Table 2. Proprietary APIs for playing sounds

Listing 11 demonstrates how you can play back a TrueTones sound instead of a MIDI sound on Nokia devices.

Listing 11. Porting the playback of sounds

 //#if polish.audio.midi && (polish.api.mmapi || polish.midp2)
   import javax.microedition.media.Manager;
   import javax.microedition.media.Player;
//#elif polish.api.nokia-ui
   import com.nokia.mid.sound.Sound;
   import java.io.ByteArrayOutputStream;
//#endif
...
public void playMusic() throws Exception {
   //#if polish.audio.midi && (polish.midp2 || polish.api.mmapi)
      Player musicPlayer =
         Manager.createPlayer(
            getClass().getResourceAsStream("/music.mid"), "audio/midi");
      musicPlayer.realize();
      musicPlayer.prefetch();
      musicPlayer.start();
   //#elif polish.api.nokia-ui
      InputStream is = getClass().getResourceAsStream("/music.tt");
      ByteArrayOutputStream out = new ByteArrayOutputStream();
      int read;
      byte[] buffer = new byte[ 1024 ];
      while( ( read = is.read( buffer, 0, 1024 ) ) != -1 ) {
         out.write( buffer, 0, read );
      }
      Sound sound = new Sound( out.getByteArray(), Sound.FORMAT_TONE );
      sound.play( 1 );
   //#endif
} 

Controlling vibration and the display light

Two other functionalities you might want to port are related to device control: controlling the vibration and display light. With MIDP 2.0, you can accomplish this control by using the javax.microedition.lcdui.Display.vibrate() and flashBacklight() methods. However, on MIDP 1.0 devices, you need to use the available proprietary libraries, which are listed in Table 3.

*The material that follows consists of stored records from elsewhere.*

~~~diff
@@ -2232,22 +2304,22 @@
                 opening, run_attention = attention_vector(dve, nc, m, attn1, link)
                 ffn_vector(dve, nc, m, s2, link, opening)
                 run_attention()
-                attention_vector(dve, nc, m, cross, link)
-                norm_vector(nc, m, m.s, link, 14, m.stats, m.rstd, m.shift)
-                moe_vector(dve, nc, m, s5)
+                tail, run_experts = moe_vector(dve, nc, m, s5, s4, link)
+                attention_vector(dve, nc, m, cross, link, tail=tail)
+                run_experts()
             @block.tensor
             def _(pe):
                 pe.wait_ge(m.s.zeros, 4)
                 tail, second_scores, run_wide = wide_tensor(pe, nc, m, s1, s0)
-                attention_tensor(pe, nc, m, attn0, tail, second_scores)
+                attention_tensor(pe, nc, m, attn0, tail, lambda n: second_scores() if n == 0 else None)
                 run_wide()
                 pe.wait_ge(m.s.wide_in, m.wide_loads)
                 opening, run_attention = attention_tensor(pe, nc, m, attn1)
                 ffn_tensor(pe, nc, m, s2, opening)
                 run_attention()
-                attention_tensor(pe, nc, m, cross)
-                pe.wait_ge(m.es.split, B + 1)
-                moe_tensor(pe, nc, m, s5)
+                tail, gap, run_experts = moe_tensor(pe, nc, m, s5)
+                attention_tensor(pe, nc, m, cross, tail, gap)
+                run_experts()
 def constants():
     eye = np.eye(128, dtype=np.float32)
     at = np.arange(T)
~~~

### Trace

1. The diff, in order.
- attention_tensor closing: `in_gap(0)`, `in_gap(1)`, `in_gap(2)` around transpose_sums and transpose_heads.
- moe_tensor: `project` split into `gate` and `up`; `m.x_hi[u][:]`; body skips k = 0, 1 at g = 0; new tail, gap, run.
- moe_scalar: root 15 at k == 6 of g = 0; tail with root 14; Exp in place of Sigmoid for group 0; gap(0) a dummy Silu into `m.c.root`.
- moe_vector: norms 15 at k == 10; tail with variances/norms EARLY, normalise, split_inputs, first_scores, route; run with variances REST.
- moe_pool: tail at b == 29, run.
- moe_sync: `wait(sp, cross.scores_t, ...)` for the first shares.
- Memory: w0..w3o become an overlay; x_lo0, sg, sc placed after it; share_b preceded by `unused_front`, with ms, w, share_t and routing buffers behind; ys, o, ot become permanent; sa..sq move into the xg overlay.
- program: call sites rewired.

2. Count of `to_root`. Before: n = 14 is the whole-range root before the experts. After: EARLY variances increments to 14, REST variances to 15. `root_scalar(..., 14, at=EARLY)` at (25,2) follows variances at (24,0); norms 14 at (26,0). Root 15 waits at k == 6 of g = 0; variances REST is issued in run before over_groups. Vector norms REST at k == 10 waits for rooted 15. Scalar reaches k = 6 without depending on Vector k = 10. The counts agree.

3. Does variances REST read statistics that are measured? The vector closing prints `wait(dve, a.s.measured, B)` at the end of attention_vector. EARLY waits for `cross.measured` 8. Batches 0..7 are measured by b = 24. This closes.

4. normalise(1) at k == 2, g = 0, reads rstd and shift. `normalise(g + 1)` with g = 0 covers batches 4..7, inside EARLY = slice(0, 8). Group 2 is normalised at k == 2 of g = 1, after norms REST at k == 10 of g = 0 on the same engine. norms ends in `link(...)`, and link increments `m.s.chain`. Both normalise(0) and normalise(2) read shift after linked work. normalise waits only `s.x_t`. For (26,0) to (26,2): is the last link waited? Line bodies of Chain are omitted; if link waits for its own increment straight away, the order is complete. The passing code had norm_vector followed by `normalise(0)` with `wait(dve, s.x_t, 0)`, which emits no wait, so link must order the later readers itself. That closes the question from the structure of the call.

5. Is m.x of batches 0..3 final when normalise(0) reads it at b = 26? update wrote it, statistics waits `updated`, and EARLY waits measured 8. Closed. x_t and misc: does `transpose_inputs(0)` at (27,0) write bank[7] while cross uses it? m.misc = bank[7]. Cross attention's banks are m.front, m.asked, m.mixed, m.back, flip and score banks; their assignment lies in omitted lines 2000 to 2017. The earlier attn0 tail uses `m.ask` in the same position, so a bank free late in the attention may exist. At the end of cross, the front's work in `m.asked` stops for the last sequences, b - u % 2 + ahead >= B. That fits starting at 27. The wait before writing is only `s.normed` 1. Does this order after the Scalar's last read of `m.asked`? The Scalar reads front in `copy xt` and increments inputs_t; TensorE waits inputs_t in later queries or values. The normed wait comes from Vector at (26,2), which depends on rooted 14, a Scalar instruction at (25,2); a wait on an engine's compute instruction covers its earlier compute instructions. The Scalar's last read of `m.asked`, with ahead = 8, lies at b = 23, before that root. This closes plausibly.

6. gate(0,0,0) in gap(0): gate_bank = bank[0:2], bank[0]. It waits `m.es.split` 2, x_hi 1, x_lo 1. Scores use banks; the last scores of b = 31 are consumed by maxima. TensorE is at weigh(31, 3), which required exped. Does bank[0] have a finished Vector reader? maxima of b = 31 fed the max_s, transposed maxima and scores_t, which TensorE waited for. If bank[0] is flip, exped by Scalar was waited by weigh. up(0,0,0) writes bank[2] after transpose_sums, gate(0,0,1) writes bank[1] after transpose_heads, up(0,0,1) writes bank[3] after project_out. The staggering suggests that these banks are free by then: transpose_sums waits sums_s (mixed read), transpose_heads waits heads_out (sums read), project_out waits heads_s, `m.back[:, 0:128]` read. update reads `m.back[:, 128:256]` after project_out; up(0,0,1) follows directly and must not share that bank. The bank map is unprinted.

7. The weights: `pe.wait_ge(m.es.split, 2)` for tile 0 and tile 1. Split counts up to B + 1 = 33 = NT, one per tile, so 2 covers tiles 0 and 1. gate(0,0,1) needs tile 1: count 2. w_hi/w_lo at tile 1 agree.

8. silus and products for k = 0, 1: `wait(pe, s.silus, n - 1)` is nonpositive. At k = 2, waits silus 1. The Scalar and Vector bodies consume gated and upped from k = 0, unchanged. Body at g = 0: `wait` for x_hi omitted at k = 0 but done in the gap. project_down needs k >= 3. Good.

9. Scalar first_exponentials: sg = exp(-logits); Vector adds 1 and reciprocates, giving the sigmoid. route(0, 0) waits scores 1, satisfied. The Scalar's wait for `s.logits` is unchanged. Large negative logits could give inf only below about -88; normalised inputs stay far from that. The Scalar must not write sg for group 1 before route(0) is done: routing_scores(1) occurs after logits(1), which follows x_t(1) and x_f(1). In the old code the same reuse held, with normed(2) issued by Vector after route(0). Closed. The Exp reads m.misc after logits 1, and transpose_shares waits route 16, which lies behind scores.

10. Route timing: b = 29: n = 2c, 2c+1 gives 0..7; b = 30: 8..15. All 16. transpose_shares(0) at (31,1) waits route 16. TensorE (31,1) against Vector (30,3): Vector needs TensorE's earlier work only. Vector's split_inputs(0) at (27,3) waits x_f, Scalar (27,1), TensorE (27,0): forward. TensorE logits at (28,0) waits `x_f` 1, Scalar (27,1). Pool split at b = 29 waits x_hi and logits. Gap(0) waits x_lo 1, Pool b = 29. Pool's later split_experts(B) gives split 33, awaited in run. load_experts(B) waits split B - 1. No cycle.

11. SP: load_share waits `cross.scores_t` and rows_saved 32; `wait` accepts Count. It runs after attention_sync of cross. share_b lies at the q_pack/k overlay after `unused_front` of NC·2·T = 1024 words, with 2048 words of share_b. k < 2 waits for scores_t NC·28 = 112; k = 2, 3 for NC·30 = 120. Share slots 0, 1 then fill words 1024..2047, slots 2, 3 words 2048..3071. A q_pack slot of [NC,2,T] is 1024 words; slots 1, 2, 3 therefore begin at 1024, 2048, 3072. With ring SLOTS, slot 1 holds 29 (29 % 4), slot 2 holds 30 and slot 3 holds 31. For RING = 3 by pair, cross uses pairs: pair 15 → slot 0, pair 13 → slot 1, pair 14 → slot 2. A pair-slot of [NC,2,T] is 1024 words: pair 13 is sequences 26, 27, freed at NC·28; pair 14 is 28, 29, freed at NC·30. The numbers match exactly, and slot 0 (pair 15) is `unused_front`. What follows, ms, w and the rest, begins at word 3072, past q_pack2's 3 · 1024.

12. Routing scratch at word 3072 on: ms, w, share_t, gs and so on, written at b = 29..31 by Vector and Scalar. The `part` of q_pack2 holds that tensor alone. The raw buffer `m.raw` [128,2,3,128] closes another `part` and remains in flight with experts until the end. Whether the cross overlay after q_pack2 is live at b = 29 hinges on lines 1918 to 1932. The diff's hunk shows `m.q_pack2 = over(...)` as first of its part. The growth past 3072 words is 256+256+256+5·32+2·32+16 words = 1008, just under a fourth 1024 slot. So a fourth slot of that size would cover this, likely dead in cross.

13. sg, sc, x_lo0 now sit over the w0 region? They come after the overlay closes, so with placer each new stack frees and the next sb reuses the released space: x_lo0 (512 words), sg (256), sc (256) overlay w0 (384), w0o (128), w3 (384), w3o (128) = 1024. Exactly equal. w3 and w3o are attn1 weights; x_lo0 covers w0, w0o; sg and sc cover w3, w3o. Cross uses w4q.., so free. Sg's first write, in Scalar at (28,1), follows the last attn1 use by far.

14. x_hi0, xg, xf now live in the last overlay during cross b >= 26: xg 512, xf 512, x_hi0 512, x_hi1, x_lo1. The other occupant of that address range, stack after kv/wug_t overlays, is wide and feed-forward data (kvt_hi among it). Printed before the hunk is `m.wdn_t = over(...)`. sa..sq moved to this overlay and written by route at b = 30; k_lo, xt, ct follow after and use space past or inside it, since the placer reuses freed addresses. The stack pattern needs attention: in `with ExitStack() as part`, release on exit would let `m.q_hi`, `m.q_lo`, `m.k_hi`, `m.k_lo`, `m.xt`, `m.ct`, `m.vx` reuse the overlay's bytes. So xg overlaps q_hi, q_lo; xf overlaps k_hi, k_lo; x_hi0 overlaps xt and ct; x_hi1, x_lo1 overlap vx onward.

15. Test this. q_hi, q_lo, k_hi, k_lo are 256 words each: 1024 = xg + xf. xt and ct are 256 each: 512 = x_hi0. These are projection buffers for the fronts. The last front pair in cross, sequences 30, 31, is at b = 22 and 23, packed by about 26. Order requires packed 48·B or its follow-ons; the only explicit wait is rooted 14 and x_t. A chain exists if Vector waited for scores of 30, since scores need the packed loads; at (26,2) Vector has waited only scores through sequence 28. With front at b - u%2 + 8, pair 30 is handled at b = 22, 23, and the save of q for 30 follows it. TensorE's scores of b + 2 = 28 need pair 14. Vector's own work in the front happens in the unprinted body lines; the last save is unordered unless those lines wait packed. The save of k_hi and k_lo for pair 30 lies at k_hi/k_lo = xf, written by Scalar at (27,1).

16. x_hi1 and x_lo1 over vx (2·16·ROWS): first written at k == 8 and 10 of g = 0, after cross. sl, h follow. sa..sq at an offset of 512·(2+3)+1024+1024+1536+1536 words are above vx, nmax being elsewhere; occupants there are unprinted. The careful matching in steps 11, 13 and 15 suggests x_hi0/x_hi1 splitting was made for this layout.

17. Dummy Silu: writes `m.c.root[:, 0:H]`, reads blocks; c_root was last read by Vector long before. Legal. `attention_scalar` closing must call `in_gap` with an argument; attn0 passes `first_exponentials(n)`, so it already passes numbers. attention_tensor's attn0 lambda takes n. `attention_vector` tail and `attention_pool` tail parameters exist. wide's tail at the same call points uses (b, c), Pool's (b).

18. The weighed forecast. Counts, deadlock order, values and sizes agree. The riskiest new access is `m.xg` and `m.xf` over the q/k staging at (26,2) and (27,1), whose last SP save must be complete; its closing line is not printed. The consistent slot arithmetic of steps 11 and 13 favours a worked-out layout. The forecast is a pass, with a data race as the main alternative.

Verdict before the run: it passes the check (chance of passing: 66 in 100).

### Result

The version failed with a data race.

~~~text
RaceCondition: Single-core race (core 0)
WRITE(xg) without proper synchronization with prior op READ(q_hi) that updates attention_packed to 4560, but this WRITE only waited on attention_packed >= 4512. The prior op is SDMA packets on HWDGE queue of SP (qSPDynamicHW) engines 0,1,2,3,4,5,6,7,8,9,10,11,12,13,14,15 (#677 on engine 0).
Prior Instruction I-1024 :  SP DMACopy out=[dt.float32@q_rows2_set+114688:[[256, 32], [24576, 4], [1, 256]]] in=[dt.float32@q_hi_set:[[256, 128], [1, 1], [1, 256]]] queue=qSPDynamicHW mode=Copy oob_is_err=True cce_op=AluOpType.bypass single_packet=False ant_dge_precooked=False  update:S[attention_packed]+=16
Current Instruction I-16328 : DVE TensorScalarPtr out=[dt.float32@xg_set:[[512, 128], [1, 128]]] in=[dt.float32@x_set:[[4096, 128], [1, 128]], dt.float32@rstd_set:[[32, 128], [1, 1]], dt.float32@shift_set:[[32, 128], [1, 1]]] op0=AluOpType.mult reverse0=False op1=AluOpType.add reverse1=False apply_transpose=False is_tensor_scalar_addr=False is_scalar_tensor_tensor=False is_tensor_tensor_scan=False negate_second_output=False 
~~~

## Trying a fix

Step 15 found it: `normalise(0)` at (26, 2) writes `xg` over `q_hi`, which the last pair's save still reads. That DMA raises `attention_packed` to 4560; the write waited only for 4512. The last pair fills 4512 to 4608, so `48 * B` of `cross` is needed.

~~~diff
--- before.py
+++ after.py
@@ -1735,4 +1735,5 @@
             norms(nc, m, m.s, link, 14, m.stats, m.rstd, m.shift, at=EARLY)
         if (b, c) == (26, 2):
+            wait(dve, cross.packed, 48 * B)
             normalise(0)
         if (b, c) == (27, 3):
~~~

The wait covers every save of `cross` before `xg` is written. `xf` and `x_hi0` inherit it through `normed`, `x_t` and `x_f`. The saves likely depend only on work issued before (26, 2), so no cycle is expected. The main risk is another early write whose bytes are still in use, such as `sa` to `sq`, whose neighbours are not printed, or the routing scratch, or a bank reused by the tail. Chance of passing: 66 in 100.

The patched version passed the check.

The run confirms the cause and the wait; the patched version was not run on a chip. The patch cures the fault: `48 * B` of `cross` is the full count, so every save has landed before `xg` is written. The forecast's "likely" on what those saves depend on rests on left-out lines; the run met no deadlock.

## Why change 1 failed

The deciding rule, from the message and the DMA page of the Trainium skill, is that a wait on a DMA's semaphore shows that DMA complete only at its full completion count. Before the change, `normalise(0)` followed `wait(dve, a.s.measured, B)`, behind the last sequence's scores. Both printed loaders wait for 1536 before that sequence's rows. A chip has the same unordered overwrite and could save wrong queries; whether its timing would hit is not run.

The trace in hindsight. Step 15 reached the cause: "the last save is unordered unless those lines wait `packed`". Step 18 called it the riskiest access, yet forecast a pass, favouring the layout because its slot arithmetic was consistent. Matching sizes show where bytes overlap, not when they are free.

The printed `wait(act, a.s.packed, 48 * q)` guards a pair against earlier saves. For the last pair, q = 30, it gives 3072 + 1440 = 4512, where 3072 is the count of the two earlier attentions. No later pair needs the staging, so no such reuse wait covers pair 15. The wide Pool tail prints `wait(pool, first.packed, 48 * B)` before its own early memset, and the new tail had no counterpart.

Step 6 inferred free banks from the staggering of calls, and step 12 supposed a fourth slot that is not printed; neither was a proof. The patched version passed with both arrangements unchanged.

Table 3. Proprietary APIs for device control

Listing 12 shows how you can use Nokia’s DeviceControl class to allow for device vibration when the MIDP 2.0 standard is not supported.

Listing 12. Allowing for device vibration

 //#if polish.midp2
   import javax.microedition.lcdui.Display;
//#elif polish.api.nokia-ui
   import com.nokia.mid.ui.DeviceControl;
//#endif
...
//#if polish.midp2
   private Display display;
//#endif
...
public void vibrate() {
   //#if polish.midp2
      this.display.vibrate( 500 );
   //#elif polish.api.nokia-ui
      try {
         DeviceControl.startVibra( 100, 500 );
      } catch (IllegalStateException e) {
         //#debug error
         System.out.println("Device does not support vibration" + e );
      }
   //#endif
}

Summary

In this article, you’ve looked at the game engine of J2ME Polish and how it helps you to port games to MIDP 1.0 platforms. When you use low-level graphics, sound playback, and device control functionalities of the MIDP 2.0 platform, you need to include some manual adjustments, but otherwise J2ME Polish takes care of everything for you. You can adjust the game engine to your needs by specifying various preprocessing variables.